[Data items]
·····
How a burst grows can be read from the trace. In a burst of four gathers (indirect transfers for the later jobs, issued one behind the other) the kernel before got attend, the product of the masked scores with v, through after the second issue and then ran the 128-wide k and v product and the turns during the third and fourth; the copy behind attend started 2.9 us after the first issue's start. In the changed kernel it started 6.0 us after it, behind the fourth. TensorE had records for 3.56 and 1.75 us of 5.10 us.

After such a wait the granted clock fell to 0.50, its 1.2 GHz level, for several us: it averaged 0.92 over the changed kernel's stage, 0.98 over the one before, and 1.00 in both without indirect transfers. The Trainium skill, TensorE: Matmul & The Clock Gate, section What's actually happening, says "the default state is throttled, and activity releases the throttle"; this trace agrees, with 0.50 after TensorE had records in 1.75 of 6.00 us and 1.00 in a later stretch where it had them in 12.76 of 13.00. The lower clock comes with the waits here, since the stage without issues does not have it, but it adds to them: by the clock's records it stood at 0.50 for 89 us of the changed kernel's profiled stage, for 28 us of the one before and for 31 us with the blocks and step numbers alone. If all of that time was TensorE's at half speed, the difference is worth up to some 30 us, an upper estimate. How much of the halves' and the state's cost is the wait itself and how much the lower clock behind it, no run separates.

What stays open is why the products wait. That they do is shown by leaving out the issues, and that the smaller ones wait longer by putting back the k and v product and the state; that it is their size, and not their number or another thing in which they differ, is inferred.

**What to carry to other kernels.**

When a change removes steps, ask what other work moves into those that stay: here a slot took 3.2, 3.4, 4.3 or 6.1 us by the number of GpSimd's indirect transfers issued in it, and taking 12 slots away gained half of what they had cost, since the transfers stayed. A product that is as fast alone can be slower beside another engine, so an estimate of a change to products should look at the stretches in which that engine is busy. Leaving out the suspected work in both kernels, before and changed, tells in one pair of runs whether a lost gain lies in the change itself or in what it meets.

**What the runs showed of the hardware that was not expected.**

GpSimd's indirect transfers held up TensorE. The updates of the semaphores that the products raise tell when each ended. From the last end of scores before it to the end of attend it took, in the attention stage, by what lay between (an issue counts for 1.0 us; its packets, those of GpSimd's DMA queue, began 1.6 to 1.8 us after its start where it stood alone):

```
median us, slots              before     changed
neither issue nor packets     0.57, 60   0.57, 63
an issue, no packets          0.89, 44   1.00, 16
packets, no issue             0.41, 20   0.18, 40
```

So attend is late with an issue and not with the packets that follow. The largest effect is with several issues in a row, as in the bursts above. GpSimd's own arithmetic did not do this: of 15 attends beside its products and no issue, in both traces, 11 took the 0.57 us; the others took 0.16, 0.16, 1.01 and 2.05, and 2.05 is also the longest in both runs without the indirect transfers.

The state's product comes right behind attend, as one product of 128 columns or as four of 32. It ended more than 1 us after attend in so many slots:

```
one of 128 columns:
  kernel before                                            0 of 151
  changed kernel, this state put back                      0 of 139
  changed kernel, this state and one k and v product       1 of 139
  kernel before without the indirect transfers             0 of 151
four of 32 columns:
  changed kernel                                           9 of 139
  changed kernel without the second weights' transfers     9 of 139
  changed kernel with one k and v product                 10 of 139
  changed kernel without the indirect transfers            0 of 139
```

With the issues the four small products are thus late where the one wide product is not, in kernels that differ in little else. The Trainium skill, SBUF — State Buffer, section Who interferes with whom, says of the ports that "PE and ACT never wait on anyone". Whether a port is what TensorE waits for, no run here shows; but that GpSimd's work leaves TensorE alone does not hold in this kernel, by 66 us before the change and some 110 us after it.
·····
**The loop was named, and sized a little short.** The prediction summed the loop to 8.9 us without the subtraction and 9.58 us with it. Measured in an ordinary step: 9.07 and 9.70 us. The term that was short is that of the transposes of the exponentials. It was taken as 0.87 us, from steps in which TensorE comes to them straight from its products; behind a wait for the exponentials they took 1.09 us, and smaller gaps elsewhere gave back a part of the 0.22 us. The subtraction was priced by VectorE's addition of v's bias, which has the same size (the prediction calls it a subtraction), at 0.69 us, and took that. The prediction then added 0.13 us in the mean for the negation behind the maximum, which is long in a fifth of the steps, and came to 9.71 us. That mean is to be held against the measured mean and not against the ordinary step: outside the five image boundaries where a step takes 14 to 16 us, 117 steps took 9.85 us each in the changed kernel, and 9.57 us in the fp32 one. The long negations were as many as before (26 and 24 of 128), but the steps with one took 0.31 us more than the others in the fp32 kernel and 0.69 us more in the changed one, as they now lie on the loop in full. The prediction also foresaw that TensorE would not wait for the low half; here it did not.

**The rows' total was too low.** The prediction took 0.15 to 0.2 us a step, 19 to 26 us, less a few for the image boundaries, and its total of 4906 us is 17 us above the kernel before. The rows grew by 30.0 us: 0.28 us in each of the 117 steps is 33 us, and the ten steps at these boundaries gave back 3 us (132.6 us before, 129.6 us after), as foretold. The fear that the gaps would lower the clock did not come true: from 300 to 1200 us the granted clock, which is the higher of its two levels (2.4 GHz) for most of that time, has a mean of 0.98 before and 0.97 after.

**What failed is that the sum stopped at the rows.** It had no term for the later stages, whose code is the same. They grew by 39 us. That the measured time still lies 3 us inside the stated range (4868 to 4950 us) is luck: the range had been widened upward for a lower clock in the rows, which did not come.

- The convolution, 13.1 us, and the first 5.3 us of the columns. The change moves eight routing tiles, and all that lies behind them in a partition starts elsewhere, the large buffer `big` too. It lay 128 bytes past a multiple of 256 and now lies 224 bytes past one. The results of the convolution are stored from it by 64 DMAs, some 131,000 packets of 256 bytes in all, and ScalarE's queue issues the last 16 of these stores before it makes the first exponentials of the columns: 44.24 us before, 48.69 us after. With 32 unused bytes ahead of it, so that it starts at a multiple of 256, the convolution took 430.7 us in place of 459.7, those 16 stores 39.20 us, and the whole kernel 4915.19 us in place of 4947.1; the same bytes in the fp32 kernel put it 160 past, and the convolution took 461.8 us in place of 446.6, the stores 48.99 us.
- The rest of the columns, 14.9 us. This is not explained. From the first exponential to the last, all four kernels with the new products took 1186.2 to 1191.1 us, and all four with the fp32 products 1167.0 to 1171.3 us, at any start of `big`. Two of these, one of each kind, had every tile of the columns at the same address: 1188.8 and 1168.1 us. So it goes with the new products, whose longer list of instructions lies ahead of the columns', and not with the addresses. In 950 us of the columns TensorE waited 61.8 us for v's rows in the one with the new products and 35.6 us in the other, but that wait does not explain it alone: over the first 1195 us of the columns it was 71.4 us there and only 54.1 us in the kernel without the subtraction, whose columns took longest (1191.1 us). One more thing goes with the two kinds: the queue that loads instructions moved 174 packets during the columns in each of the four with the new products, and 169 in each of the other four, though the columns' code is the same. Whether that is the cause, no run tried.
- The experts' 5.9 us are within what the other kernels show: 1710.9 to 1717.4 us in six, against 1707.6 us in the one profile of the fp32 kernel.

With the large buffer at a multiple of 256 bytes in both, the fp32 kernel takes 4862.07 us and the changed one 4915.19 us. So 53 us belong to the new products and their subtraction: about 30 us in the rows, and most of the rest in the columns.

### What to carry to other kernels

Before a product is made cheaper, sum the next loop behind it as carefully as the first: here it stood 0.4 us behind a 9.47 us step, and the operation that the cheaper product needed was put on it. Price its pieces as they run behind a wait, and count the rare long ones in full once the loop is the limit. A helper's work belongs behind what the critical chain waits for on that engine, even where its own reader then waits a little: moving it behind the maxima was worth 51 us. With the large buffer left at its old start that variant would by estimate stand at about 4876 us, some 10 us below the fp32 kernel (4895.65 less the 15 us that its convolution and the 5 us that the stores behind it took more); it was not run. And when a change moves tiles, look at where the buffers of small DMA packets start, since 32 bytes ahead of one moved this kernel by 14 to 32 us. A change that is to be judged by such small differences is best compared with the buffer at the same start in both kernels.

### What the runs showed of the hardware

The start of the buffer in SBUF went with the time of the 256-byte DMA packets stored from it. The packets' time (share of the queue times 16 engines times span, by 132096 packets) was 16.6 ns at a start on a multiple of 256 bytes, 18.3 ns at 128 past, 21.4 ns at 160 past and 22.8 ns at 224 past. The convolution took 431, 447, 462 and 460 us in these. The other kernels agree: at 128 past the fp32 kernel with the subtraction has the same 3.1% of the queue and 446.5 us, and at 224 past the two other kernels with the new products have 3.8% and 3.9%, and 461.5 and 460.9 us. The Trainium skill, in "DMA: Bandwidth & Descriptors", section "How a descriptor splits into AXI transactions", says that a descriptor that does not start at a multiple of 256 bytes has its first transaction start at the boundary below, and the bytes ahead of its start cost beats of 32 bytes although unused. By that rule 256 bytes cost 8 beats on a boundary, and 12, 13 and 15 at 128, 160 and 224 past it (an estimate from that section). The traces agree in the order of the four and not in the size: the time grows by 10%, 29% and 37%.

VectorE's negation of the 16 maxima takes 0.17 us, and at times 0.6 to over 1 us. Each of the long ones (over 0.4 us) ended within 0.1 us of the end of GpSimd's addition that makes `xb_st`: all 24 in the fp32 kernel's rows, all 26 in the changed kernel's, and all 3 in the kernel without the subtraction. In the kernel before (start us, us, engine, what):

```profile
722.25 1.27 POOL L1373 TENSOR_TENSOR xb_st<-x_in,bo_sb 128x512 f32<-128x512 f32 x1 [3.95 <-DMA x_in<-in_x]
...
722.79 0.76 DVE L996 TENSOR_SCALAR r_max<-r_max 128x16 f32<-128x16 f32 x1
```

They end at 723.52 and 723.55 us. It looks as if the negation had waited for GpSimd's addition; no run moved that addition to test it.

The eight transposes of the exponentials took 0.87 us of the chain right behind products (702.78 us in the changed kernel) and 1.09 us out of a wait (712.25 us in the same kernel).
·····
Task directions —
Your answer should be the lines of the records that hold the string "waited".

Output below —
- The rest of the columns, 14.9 us. This is not explained. From the first exponential to the last, all four kernels with the new products took 1186.2 to 1191.1 us, and all four with the fp32 products 1167.0 to 1171.3 us, at any start of `big`. Two of these, one of each kind, had every tile of the columns at the same address: 1188.8 and 1168.1 us. So it goes with the new products, whose longer list of instructions lies ahead of the columns', and not with the addresses. In 950 us of the columns TensorE waited 61.8 us for v's rows in the one with the new products and 35.6 us in the other, but that wait does not explain it alone: over the first 1195 us of the columns it was 71.4 us there and only 54.1 us in the kernel without the subtraction, whose columns took longest (1191.1 us). One more thing goes with the two kinds: the queue that loads instructions moved 174 packets during the columns in each of the four with the new products, and 169 in each of the other four, though the columns' code is the same. Whether that is the cause, no run tried.
They end at 723.52 and 723.55 us. It looks as if the negation had waited for GpSimd's addition; no run moved that addition to test it.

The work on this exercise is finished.